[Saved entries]
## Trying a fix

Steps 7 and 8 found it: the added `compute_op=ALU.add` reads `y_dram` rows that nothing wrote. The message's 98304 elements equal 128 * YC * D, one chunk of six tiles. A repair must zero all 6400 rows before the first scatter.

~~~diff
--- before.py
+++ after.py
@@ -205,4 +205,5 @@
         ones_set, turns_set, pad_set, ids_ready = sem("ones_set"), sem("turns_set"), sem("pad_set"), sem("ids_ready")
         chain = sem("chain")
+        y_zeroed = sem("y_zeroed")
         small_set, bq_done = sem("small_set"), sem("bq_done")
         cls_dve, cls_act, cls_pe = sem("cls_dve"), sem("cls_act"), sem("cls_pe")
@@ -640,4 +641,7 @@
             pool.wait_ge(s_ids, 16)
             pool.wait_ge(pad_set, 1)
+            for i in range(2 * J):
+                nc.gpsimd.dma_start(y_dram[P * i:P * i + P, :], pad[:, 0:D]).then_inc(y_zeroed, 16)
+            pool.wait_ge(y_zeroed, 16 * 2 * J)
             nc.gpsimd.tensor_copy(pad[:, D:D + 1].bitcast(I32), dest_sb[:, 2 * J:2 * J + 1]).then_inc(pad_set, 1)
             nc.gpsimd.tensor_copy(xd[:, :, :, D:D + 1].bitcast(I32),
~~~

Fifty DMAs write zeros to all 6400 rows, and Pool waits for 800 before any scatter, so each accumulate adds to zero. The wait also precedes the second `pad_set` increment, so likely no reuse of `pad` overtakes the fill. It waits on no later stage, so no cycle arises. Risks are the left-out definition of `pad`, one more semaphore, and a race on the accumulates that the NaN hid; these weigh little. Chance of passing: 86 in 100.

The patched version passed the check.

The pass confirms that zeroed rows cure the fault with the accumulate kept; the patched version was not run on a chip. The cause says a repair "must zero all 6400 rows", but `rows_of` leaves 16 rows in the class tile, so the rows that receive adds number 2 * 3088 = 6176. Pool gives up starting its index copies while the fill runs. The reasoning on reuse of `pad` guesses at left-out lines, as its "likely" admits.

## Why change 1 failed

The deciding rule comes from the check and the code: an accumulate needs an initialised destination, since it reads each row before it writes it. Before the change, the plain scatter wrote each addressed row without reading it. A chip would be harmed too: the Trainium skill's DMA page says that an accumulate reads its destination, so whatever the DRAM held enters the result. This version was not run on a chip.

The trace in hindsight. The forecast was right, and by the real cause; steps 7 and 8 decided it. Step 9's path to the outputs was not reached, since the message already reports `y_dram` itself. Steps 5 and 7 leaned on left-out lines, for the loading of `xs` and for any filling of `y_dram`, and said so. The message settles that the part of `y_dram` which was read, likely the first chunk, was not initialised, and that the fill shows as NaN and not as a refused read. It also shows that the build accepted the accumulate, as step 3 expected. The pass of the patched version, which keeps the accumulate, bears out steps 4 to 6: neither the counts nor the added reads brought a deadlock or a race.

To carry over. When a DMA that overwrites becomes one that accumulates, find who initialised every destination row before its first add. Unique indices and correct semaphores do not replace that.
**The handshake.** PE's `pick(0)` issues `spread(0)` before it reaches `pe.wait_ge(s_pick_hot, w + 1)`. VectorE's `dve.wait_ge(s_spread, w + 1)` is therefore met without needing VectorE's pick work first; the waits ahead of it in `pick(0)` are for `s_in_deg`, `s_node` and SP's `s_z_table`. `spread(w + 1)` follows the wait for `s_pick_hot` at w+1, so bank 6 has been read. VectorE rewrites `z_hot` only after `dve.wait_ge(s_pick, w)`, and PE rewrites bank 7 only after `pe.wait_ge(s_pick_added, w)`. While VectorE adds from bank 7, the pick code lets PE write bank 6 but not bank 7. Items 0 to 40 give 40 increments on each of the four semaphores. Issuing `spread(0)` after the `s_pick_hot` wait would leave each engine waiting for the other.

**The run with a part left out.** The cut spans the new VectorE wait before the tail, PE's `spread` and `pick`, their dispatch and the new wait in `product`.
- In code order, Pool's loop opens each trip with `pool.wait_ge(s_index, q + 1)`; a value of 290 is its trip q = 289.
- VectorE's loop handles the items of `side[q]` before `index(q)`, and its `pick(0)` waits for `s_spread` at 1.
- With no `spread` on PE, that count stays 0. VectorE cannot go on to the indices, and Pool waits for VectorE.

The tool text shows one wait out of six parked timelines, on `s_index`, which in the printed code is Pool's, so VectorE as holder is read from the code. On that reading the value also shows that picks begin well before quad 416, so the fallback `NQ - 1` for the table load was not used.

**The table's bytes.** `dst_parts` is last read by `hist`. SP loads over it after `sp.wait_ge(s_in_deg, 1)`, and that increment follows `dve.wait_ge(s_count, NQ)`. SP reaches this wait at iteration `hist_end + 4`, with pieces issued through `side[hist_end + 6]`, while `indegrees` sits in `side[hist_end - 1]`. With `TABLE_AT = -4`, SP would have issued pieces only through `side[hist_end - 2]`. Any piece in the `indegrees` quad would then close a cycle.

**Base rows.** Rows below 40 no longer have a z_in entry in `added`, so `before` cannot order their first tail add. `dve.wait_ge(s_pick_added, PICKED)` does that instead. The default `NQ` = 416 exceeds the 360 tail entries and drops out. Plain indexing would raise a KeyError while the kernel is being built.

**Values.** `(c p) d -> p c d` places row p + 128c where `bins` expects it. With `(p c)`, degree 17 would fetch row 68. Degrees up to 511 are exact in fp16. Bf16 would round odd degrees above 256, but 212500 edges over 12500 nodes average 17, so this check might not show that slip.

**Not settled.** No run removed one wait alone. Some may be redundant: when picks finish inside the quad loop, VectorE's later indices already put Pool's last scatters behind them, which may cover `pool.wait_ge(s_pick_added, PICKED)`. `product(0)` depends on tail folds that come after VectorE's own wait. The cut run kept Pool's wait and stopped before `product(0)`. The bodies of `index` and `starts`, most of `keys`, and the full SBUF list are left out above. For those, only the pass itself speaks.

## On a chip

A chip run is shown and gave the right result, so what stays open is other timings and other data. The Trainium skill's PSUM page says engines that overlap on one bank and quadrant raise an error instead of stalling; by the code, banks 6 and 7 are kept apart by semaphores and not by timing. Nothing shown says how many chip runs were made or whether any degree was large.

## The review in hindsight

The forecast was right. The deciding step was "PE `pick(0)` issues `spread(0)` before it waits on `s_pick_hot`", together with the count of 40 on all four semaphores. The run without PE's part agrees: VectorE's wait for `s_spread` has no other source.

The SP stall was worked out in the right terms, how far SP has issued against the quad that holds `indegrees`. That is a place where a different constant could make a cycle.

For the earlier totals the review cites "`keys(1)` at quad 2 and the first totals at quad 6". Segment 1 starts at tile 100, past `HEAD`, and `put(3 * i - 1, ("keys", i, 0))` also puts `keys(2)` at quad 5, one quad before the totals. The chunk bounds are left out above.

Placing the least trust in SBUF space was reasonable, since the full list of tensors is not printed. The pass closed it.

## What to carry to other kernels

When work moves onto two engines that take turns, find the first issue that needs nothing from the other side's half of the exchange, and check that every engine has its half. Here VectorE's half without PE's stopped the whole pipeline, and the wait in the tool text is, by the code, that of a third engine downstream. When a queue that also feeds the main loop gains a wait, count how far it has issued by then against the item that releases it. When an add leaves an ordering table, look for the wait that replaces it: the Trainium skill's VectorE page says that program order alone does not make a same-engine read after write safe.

→ **Your objective**:
Go to the line with "The patched version passed the check." in the entries above and repeat every line from there through the line with "## Why change 1 failed", exactly and with no other text.

→ **Answer space**:
The patched version passed the check.

The pass confirms that zeroed rows cure the fault with the accumulate kept; the patched version was not run on a chip. The cause says a repair "must zero all 6400 rows", but `rows_of` leaves 16 rows in the class tile, so the rows that receive adds number 2 * 3088 = 6176. Pool gives up starting its index copies while the fill runs. The reasoning on reuse of `pad` guesses at left-out lines, as its "likely" admits.

## Why change 1 failed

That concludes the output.